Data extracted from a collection
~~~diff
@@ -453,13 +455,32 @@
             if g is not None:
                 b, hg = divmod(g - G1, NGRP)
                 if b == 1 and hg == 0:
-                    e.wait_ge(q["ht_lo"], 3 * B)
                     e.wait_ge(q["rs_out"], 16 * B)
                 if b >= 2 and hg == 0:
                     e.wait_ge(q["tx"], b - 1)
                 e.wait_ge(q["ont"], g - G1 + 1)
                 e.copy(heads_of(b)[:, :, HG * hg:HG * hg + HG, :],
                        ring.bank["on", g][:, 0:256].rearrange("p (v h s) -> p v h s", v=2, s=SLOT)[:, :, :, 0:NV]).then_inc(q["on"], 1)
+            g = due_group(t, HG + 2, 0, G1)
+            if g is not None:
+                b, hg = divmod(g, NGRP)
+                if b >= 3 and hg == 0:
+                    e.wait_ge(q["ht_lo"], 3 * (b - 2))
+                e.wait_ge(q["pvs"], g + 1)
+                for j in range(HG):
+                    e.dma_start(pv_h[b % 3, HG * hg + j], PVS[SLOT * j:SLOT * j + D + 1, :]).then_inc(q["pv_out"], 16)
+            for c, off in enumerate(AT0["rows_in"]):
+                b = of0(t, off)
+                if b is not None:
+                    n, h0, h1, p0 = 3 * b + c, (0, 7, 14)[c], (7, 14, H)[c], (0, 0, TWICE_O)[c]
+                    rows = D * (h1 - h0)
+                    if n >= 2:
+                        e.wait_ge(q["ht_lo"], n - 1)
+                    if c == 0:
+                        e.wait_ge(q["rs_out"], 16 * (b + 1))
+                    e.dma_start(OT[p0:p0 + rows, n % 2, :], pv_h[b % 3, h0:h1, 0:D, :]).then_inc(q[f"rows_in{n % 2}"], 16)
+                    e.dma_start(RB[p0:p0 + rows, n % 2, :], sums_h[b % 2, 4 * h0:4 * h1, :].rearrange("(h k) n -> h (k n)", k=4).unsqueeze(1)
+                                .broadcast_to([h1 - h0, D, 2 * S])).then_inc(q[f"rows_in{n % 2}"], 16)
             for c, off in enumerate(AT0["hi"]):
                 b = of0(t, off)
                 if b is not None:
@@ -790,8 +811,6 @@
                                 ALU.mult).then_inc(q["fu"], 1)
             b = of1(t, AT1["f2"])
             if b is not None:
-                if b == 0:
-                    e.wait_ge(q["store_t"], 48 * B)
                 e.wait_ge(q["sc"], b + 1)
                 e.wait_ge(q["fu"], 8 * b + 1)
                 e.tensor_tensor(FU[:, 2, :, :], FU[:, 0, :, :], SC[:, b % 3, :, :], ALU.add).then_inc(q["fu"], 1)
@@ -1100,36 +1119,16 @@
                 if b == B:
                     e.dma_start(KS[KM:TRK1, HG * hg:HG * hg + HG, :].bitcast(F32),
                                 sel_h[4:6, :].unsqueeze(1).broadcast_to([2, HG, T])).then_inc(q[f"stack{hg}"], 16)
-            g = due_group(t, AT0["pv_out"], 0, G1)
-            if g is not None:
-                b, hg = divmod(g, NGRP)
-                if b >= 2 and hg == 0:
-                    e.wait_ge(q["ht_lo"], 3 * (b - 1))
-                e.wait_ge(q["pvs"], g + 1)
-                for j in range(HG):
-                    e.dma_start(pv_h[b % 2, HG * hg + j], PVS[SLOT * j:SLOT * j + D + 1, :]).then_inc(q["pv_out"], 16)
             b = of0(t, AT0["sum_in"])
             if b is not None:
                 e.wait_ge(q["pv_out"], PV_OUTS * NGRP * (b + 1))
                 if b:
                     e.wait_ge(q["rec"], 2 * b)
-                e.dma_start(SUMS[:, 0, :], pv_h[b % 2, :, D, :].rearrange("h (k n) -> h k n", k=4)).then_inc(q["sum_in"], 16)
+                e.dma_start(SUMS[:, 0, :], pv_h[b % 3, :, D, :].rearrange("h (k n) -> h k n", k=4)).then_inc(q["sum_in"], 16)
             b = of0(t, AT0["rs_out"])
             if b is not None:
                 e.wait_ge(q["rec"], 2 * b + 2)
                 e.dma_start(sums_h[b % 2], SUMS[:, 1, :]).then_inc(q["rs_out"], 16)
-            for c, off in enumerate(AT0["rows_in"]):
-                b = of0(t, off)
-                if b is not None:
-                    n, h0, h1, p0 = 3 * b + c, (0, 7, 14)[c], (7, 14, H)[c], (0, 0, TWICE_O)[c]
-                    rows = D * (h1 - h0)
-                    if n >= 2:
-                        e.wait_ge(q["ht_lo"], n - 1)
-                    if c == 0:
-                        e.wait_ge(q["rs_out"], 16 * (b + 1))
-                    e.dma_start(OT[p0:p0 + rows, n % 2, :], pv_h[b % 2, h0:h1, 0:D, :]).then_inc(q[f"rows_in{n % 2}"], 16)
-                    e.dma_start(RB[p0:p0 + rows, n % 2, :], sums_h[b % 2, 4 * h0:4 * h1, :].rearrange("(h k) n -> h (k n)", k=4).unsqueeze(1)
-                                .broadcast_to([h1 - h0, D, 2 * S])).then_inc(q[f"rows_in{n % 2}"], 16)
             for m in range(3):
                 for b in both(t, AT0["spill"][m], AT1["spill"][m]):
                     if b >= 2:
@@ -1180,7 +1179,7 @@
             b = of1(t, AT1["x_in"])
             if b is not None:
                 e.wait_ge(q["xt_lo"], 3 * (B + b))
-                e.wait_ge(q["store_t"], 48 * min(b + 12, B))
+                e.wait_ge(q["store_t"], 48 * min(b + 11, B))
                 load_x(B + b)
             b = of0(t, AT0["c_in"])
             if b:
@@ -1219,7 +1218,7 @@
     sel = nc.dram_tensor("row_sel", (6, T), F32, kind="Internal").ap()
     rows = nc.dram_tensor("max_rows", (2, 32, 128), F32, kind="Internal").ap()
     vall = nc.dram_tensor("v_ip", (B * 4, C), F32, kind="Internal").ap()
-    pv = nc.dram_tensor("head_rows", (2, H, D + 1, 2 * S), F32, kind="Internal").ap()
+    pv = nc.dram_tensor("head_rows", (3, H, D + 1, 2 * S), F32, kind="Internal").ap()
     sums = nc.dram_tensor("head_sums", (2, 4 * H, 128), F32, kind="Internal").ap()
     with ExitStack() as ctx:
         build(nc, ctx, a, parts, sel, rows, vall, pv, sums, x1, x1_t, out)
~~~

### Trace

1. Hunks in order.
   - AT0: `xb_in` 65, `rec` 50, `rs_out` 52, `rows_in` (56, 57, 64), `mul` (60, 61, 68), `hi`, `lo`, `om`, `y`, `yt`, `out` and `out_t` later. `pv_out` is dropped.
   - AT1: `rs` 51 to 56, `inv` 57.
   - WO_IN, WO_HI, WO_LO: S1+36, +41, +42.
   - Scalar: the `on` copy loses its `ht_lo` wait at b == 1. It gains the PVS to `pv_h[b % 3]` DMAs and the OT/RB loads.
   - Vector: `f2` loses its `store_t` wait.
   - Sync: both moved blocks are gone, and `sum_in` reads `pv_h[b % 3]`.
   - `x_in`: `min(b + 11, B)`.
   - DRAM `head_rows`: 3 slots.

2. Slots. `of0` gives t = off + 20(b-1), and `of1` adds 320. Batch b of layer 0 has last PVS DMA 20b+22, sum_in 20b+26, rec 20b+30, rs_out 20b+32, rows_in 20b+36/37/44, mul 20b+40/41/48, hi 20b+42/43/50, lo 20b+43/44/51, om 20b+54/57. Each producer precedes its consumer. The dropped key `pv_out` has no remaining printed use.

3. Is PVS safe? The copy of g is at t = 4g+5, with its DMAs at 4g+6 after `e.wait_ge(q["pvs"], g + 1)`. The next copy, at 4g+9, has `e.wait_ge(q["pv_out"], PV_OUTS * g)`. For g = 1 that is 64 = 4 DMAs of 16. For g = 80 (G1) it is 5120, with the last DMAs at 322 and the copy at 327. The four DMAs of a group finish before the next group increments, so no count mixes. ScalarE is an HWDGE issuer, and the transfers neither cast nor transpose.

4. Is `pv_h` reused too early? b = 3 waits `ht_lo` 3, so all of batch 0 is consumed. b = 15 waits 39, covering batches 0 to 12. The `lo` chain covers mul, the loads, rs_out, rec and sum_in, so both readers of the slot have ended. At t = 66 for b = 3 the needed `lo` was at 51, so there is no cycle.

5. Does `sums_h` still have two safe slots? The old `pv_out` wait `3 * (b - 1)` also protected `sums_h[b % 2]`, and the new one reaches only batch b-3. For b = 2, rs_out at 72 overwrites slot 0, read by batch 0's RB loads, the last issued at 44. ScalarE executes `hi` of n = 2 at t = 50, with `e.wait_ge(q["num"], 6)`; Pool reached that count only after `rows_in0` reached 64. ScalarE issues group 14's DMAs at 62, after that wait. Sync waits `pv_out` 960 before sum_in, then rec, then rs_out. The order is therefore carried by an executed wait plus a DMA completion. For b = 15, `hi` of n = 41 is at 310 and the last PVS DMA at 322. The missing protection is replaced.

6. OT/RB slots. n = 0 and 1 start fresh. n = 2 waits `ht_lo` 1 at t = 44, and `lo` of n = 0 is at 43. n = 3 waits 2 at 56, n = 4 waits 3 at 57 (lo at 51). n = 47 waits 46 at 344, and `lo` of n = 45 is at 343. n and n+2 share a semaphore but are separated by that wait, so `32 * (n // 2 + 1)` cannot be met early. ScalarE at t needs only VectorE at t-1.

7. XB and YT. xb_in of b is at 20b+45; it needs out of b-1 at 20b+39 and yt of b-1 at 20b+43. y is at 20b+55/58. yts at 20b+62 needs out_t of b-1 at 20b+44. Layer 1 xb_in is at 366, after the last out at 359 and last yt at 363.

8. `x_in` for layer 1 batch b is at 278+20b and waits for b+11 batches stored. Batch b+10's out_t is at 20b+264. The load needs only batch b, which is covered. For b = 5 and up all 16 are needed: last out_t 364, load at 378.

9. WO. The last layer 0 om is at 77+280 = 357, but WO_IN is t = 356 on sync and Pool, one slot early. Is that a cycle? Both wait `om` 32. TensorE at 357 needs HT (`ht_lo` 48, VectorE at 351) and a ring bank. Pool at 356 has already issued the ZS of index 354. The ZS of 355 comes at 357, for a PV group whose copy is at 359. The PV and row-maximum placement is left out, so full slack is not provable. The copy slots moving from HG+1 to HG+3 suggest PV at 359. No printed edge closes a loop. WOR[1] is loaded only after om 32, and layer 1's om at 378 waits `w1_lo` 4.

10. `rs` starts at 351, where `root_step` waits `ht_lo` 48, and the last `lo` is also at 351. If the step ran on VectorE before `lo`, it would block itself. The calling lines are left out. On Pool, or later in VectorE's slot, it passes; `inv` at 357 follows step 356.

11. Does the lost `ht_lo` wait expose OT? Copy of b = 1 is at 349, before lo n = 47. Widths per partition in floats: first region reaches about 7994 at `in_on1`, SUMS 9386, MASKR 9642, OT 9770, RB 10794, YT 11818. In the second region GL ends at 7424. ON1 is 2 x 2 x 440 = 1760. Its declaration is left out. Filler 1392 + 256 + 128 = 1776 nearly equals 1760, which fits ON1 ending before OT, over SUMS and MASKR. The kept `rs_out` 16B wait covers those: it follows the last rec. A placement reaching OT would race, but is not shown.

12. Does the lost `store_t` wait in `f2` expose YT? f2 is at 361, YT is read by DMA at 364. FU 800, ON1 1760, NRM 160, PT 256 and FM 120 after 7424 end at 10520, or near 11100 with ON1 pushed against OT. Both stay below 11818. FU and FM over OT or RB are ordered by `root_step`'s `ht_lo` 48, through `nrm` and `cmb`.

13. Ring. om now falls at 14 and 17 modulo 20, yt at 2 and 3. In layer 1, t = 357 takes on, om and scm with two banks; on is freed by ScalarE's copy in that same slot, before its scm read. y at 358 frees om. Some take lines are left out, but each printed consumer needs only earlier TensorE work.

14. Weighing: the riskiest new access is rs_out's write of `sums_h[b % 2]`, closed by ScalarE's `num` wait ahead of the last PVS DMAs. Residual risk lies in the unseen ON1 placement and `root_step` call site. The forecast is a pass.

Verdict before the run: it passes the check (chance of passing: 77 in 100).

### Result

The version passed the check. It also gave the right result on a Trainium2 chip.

*ACTIVITY*
Determine, please, how many lines hold "which" in the records, and give that number by itself.

*FINAL ANSWER*
2